Любой компьютер безнадежно отстает уже потому, что самые передовые достижения компьютерной мысли человек тут же встраивает в себя, даже недопроверенные, а уже потом в вычислительную технику.
А для тех, кто чипироваться не желает или просто боится, то есть для класса бесполезников, приходится все больше разрабатывать красочные виртуальные миры. Большинство из них все так же основываются на истории прошлых веков, вроде Средневековья или Римской империи, это любимые эпохи мечтателей, вернее, грезовиков.
Там каждый обладатель шлема виртуальной реальности создает и подстраивает под себя мирок, где он король, а вокруг преданные поданные и на все готовые женщины, а он властелин всего-всего, да еще и со сверхъестественными способностями.
Правда, отвлекаться на создание этой хрени приходится лучшим умам, создавая новое и совершенствуя старое, зато все эти бесполезники до сегодняшнего дня увлеченно занимались виртуальной мастурбацией, не били витрины и не поджигали припаркованные на улицах автомобили.
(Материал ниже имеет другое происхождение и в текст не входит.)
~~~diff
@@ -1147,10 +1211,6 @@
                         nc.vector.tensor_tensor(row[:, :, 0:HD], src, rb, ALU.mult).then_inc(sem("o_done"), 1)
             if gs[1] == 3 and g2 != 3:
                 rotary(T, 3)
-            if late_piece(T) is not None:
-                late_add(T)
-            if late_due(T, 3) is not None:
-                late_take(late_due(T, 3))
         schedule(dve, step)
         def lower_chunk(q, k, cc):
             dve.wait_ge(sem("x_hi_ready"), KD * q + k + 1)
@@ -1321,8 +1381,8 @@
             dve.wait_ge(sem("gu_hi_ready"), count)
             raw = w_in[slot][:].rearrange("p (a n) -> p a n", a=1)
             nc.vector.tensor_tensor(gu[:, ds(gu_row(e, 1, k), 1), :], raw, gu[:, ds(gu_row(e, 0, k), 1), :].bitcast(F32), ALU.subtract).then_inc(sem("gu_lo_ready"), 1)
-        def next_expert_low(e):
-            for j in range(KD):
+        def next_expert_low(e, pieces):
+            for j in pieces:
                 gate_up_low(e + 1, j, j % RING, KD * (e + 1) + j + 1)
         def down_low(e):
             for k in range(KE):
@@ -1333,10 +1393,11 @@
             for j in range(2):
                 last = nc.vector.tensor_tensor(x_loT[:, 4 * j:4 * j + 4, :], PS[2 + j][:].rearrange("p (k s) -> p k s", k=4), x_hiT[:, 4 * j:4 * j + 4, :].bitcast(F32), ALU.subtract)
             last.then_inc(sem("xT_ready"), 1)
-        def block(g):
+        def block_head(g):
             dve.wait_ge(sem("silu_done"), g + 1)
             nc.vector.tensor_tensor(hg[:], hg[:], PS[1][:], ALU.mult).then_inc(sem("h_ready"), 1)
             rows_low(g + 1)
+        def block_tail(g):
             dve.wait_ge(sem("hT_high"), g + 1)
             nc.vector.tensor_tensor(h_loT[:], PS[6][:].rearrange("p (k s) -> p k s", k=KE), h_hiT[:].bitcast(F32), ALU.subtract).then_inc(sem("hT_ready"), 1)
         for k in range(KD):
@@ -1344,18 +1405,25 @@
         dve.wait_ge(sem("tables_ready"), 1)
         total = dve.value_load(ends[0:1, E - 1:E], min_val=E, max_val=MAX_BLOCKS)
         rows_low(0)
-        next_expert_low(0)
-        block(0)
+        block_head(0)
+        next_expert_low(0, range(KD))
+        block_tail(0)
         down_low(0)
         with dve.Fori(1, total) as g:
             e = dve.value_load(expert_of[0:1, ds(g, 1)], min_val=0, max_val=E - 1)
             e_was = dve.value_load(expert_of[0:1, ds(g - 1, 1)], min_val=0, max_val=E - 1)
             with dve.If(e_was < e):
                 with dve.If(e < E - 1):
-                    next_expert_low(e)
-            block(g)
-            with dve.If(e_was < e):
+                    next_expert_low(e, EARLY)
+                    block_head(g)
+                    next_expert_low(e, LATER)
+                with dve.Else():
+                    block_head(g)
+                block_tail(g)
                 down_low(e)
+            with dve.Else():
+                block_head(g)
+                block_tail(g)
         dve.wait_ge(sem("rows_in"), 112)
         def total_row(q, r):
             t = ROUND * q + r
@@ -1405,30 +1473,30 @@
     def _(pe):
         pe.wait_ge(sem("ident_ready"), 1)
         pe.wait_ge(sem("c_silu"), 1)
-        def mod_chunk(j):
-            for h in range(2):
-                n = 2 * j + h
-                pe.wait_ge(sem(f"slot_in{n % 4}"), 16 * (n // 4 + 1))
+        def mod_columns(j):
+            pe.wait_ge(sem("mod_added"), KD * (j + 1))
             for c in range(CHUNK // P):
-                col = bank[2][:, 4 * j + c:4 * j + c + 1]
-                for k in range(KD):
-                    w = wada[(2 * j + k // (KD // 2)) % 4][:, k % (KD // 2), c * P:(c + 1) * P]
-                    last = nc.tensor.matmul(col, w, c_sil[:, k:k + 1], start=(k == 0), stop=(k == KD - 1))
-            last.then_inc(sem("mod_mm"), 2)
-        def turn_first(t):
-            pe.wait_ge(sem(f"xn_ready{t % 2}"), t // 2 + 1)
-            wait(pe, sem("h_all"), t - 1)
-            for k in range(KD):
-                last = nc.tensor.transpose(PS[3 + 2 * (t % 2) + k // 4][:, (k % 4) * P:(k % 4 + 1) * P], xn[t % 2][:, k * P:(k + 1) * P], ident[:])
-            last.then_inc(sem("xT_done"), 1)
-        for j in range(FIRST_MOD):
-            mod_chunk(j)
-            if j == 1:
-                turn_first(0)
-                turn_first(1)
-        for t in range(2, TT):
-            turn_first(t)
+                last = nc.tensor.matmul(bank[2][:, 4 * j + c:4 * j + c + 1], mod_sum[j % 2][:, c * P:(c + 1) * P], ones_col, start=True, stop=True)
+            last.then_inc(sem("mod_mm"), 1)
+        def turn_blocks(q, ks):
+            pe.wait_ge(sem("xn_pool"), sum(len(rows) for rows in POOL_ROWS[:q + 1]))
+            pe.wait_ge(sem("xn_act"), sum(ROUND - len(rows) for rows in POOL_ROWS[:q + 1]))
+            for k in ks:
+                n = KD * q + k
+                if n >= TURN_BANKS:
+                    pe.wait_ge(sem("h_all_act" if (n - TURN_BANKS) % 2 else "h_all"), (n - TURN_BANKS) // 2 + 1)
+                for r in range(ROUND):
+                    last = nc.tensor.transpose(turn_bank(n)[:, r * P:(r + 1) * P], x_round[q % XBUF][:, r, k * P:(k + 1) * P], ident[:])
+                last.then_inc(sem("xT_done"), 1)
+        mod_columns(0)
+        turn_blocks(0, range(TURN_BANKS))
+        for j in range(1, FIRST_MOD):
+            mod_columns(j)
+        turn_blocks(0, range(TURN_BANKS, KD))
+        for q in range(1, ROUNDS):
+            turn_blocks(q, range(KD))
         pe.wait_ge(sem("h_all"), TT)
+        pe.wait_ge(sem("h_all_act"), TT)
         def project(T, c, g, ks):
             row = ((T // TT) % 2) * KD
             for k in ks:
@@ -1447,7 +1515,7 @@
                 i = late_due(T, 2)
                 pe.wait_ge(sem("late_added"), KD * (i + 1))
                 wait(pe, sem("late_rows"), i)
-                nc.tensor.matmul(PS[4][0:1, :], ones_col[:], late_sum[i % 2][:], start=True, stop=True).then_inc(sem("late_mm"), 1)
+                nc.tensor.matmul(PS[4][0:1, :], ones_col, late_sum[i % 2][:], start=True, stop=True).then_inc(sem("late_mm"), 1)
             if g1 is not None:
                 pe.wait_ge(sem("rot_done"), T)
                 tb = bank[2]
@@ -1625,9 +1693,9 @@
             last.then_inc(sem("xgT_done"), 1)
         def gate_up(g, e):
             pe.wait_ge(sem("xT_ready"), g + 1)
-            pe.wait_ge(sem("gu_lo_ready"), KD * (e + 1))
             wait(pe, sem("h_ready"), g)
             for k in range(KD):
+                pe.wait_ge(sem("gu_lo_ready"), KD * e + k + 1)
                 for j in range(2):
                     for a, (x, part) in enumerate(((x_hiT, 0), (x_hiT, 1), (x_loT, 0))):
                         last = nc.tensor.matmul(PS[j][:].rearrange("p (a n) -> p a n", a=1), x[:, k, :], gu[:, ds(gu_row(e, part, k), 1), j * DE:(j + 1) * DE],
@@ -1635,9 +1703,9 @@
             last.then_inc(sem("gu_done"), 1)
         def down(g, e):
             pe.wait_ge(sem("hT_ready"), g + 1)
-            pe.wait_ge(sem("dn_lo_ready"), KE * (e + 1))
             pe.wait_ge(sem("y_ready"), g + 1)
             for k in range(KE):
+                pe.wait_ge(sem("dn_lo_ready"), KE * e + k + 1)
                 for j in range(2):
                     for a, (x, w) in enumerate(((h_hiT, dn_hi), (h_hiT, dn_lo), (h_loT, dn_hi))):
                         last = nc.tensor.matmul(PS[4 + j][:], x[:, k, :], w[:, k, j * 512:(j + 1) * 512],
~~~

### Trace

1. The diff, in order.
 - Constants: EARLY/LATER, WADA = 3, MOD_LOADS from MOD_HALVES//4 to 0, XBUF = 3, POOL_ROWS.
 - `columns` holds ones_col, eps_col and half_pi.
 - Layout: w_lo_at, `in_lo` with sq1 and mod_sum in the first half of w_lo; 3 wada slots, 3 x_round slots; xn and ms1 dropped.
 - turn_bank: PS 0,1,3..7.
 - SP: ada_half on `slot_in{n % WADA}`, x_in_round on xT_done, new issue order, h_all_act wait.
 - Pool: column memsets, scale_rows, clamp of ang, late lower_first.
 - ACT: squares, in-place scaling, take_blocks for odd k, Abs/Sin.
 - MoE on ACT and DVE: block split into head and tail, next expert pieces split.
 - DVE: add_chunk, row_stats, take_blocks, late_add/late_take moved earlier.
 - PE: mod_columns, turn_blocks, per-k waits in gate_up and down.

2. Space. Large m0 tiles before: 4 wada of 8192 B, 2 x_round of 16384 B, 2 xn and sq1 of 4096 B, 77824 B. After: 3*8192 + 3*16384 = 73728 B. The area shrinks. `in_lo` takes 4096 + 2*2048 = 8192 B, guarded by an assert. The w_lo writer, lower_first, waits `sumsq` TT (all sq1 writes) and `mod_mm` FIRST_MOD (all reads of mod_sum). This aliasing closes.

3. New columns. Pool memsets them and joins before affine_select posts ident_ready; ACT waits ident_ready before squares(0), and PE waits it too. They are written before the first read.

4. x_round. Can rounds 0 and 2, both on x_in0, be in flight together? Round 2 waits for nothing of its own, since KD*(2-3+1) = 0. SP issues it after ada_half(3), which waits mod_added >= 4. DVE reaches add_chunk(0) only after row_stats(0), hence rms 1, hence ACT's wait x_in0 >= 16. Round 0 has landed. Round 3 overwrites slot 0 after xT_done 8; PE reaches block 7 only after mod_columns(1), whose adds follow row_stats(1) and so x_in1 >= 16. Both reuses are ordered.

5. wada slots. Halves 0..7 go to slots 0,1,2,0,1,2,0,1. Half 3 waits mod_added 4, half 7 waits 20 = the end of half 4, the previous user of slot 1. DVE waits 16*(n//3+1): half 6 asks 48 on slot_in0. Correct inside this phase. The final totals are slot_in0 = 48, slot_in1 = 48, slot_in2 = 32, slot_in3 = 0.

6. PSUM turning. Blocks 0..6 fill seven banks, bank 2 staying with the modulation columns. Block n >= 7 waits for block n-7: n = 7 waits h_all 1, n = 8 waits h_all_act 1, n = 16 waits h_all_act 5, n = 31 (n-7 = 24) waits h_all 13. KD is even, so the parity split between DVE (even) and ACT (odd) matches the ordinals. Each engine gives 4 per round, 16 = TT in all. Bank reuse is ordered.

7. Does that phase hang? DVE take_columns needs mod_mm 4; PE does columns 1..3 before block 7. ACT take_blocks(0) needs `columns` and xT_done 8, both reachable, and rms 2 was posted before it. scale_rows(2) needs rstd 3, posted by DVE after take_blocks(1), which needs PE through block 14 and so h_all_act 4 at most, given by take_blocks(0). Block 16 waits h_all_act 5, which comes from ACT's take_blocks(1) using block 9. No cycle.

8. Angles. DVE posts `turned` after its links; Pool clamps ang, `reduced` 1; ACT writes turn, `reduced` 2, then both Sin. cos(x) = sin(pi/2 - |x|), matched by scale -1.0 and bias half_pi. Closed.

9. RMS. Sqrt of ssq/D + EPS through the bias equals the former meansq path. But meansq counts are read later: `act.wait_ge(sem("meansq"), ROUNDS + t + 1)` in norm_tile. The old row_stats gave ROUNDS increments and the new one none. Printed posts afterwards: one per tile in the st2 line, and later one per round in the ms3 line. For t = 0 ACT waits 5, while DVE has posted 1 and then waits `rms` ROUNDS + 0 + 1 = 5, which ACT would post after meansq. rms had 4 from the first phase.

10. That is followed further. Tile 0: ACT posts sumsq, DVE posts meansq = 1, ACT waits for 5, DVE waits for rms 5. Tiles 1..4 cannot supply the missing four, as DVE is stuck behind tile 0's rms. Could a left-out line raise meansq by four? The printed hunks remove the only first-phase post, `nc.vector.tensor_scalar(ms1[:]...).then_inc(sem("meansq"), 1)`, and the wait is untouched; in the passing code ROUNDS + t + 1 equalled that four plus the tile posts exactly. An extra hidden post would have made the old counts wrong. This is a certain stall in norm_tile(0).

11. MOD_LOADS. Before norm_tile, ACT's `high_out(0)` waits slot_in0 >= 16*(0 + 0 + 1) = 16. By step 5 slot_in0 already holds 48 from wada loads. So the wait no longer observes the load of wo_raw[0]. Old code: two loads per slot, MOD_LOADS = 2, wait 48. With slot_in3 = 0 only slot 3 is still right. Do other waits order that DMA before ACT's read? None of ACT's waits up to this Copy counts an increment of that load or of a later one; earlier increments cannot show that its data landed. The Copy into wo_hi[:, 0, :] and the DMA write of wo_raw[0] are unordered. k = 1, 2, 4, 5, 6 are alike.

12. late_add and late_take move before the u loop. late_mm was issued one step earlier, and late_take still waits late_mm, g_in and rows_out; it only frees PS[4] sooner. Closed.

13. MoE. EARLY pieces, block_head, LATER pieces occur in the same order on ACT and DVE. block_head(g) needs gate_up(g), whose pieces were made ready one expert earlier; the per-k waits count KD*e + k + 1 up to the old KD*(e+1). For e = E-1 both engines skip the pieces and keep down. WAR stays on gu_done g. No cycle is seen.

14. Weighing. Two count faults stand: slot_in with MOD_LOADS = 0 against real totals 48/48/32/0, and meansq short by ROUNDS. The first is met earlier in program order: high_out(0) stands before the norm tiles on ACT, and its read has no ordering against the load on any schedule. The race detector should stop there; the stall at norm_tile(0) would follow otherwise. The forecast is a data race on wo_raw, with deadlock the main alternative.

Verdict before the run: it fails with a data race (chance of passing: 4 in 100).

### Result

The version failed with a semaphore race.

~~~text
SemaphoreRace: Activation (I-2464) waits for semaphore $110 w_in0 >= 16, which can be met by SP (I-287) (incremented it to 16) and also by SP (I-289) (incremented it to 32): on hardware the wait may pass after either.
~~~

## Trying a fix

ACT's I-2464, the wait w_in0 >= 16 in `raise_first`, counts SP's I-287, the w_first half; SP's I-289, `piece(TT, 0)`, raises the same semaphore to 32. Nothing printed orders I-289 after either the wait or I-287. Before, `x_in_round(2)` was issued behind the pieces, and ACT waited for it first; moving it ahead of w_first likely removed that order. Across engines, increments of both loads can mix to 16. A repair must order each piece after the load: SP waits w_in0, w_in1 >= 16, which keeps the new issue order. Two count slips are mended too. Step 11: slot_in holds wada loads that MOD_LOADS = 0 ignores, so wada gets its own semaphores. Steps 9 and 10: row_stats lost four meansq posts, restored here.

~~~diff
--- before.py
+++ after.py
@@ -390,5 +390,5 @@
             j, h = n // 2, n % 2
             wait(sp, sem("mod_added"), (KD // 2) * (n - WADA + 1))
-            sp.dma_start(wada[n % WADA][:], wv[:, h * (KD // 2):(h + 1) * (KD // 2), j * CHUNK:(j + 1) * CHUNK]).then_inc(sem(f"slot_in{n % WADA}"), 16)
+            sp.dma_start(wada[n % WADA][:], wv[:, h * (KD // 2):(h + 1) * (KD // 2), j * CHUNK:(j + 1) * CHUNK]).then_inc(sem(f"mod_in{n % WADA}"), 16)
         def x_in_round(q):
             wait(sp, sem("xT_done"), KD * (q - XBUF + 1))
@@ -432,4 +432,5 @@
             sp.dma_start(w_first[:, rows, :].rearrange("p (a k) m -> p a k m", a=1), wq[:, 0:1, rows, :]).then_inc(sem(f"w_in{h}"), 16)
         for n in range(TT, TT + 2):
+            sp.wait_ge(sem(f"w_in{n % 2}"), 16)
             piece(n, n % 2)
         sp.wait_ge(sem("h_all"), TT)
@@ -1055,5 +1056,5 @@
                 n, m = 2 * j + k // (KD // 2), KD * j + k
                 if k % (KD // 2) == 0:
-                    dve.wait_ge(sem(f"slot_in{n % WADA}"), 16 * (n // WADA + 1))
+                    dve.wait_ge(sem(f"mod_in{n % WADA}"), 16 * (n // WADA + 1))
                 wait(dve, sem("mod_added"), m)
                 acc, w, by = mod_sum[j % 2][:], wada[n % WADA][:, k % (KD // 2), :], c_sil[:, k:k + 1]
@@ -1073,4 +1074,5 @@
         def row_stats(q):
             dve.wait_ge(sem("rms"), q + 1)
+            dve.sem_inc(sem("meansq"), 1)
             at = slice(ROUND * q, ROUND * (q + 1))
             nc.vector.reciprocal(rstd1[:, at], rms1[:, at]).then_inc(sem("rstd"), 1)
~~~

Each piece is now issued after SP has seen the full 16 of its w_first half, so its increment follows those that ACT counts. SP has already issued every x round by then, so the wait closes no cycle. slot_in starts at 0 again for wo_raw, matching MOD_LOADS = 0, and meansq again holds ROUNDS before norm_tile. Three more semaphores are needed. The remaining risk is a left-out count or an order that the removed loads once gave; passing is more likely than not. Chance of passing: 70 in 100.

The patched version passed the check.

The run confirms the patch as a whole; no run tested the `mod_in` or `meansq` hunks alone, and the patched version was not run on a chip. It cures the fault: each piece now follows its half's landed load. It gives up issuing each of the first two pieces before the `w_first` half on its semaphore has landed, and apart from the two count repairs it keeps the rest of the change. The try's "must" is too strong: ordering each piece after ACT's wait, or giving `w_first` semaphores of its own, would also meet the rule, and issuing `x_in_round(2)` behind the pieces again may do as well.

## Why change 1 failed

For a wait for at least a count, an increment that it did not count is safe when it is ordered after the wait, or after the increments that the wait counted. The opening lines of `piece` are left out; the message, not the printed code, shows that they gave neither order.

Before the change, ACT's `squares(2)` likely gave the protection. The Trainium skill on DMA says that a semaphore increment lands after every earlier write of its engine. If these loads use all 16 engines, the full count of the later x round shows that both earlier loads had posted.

Теперь же, когда умелые демагоги вывели их на улицы и превратили в грозную силу, чувствую, армию этих бесполезных существ придется каким-то образом сокращать. Вовсе не потому, что не в состоянии обеспечить их блаженное пребывание в виртуальных мирах, а именно из-за того, что эта аморфная масса вдруг стала серьезной угрозой существованию умных и по-настоящему продвинутых людей.
Да и вообще, почему мы, лучшие умы, должны заботиться о них, если сами даже пальцем не желают пошевелить для блага общества?